Abstract:
How do digital games convey meaning? Academic studies of video games seem concerned
with creating discipline-specific new methodologies for examining the medium. From the
standpoint of the rhetorical critic, however, new forms of communication can still be
examined with traditional techniques. This paper analyzes the 2001 video game Tropico
using the dramatistic pentad, a methodology derived from the work of literary and
rhetorical scholar Kenneth Burke. Since the world created by certain video games are recreations of a series of events, then the five elements of dramatistic theory – the act, the
agent, the agency, the purpose and the scene – are also present. In this paper, the game is
broken down along the lines of each of the five pentadic elements, in addition to the ratios
between the elements, taking into account the peculiarities to dramatistic analysis that this
particular medium generates.

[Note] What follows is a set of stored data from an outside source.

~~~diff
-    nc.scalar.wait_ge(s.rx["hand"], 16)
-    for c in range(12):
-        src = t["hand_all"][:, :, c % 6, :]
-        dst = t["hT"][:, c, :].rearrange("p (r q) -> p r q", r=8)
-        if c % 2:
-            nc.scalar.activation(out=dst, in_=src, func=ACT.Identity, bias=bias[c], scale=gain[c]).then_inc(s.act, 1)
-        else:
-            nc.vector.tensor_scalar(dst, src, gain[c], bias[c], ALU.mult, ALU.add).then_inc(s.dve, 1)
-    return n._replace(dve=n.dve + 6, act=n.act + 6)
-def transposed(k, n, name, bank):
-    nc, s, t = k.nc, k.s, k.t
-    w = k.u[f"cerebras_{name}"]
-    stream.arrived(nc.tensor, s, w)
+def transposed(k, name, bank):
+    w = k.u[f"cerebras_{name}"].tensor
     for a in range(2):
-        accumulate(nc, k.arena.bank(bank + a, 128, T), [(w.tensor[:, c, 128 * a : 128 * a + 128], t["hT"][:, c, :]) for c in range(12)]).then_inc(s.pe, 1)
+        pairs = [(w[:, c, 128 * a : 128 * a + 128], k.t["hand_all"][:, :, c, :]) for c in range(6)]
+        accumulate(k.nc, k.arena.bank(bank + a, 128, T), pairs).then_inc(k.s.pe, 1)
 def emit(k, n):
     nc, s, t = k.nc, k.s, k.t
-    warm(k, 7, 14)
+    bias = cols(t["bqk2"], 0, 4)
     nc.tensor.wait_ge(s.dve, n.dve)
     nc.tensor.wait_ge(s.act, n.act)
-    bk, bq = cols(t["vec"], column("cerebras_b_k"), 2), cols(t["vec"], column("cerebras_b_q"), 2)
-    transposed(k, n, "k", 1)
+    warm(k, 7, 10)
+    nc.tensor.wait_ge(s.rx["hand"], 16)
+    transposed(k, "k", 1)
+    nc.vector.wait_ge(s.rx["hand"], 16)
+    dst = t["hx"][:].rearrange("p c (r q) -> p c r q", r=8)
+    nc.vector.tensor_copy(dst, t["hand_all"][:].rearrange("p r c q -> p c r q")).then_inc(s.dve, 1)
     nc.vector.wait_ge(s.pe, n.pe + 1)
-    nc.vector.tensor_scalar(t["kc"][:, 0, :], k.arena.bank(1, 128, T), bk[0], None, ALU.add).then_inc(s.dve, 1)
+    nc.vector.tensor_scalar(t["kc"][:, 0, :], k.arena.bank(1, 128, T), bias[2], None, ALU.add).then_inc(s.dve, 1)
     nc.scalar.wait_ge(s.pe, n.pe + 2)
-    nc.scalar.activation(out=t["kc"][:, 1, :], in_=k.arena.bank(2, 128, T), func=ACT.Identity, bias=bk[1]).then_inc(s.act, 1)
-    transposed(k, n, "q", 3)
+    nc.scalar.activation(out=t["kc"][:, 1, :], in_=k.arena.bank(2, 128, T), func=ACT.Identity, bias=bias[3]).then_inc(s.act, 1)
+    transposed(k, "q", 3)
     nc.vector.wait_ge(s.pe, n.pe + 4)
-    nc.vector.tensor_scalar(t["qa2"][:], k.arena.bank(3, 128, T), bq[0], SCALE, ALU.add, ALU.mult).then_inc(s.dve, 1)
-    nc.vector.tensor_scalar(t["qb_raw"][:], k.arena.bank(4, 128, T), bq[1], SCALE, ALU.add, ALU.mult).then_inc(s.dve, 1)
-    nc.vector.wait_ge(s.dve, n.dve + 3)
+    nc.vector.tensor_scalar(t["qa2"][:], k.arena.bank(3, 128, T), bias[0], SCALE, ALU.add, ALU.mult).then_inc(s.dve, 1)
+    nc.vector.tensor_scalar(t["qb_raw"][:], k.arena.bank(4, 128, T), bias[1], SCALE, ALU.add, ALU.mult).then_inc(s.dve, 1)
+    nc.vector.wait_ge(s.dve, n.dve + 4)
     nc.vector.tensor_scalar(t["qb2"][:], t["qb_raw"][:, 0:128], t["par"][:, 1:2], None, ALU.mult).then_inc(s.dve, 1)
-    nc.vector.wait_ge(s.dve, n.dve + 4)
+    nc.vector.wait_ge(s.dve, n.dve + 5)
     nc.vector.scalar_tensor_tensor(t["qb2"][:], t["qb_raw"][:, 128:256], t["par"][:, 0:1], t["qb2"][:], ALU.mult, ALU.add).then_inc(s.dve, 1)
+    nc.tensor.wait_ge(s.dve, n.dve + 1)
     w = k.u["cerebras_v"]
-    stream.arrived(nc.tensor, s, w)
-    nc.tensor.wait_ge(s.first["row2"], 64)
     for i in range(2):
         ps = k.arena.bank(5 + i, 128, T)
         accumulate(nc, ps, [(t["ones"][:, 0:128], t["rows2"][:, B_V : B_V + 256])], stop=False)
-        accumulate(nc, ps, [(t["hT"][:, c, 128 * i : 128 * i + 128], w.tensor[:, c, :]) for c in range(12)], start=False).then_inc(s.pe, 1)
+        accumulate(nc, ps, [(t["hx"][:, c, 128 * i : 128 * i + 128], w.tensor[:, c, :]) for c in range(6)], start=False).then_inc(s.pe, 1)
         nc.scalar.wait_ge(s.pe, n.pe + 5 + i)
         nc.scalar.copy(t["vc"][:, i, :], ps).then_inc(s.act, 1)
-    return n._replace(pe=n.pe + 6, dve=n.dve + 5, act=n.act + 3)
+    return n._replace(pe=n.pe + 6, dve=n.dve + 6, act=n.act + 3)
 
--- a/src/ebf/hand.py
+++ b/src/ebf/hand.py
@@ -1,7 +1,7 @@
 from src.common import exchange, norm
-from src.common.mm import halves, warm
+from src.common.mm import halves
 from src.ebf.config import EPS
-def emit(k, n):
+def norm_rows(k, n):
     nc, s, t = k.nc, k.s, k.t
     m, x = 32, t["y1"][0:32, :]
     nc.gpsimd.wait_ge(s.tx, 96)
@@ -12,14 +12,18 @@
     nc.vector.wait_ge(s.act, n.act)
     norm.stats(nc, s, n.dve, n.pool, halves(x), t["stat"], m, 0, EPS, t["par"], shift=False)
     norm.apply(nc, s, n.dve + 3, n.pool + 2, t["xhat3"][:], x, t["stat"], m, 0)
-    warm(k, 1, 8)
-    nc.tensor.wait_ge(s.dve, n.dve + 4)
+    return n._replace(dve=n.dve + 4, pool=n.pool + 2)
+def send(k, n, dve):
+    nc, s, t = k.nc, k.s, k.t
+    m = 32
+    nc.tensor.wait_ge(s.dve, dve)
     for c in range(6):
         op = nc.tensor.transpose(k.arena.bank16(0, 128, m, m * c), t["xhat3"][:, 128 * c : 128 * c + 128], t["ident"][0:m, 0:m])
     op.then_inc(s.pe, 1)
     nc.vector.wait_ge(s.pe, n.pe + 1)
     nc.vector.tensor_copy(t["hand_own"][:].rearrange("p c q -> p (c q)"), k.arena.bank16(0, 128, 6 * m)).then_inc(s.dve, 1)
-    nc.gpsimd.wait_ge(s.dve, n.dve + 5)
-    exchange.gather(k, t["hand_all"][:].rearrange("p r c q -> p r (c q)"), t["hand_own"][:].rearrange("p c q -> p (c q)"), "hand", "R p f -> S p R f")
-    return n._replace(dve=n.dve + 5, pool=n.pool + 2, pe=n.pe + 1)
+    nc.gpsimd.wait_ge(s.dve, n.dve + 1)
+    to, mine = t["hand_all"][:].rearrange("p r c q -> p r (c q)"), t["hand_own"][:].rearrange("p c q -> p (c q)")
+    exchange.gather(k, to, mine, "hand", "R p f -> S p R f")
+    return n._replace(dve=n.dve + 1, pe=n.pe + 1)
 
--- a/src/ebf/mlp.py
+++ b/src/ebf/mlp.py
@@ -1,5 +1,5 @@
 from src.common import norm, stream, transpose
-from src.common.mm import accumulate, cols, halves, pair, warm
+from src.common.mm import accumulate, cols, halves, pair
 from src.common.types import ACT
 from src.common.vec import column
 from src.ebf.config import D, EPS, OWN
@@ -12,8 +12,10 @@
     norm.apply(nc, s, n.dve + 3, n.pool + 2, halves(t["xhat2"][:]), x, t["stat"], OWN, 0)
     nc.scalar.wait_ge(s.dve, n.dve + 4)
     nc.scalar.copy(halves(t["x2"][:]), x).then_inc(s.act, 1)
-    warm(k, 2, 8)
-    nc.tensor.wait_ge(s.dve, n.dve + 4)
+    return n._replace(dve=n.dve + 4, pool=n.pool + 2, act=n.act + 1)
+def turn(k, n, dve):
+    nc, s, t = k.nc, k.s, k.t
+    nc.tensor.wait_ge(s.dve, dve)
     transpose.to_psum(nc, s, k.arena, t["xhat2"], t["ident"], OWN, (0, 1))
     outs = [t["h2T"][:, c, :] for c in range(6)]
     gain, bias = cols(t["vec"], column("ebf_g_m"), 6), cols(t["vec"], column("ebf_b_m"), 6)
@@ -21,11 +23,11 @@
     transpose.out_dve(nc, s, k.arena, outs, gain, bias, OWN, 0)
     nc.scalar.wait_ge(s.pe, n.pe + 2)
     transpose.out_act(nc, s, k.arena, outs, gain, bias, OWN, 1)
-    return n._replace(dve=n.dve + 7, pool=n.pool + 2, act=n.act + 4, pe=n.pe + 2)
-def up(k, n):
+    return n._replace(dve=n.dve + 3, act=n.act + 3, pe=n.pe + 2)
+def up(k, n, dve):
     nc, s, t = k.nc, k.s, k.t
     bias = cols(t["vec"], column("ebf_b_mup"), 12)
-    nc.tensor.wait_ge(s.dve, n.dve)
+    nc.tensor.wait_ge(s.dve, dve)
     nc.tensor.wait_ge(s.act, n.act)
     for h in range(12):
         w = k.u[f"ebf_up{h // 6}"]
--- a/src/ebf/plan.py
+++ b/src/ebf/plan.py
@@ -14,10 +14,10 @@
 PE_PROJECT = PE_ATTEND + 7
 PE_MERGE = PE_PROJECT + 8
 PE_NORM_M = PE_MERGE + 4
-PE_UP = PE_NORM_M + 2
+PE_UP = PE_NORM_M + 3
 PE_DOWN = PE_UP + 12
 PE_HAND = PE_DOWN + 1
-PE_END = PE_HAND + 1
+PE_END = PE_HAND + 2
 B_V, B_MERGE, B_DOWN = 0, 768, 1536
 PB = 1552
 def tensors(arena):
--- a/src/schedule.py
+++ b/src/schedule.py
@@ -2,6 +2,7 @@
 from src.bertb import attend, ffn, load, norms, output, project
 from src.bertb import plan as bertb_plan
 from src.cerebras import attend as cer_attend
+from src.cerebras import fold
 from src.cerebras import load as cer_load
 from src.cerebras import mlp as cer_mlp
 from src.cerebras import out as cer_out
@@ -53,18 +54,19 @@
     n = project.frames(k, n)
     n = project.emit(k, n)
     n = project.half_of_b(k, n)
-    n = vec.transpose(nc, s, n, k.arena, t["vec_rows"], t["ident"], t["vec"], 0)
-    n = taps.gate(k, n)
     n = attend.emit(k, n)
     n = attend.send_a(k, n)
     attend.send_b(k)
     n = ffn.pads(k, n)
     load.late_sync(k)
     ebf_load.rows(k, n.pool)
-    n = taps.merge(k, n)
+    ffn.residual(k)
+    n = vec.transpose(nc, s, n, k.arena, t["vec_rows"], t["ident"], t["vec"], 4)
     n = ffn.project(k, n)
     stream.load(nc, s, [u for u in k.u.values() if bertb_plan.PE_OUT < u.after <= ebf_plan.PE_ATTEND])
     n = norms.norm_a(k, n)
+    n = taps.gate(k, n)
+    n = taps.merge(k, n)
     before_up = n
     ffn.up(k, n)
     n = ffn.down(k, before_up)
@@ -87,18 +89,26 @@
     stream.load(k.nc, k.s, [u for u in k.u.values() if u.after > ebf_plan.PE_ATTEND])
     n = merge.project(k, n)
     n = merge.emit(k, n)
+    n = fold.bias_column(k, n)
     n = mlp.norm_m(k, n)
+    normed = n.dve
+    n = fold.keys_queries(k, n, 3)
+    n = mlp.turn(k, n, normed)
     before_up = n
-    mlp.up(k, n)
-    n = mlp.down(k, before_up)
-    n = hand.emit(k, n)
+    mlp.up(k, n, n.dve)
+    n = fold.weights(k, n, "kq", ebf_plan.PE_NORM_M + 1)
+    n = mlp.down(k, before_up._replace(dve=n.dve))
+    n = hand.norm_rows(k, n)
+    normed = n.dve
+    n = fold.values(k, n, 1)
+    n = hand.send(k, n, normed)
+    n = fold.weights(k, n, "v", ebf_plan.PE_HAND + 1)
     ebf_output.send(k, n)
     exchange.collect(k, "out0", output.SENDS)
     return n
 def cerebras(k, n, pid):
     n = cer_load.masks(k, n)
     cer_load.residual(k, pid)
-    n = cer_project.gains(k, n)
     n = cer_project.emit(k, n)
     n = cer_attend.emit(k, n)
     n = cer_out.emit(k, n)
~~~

It is argued that the dominant pentadic element in Tropico is
that of purpose, that all other dramatistic elements are ultimately subordinate to monetary
desire, and that this allows the designers of the game to create a world of economic and
political cynicism they use to describe the benefits of modern Western-style social welfare.
Studies like this will be important not only to to establish a link between traditional
scholastic methodologies and the discourse surrounding the study of digital games, but to
advance the academic understanding of how video games create persuasive meaning as
well.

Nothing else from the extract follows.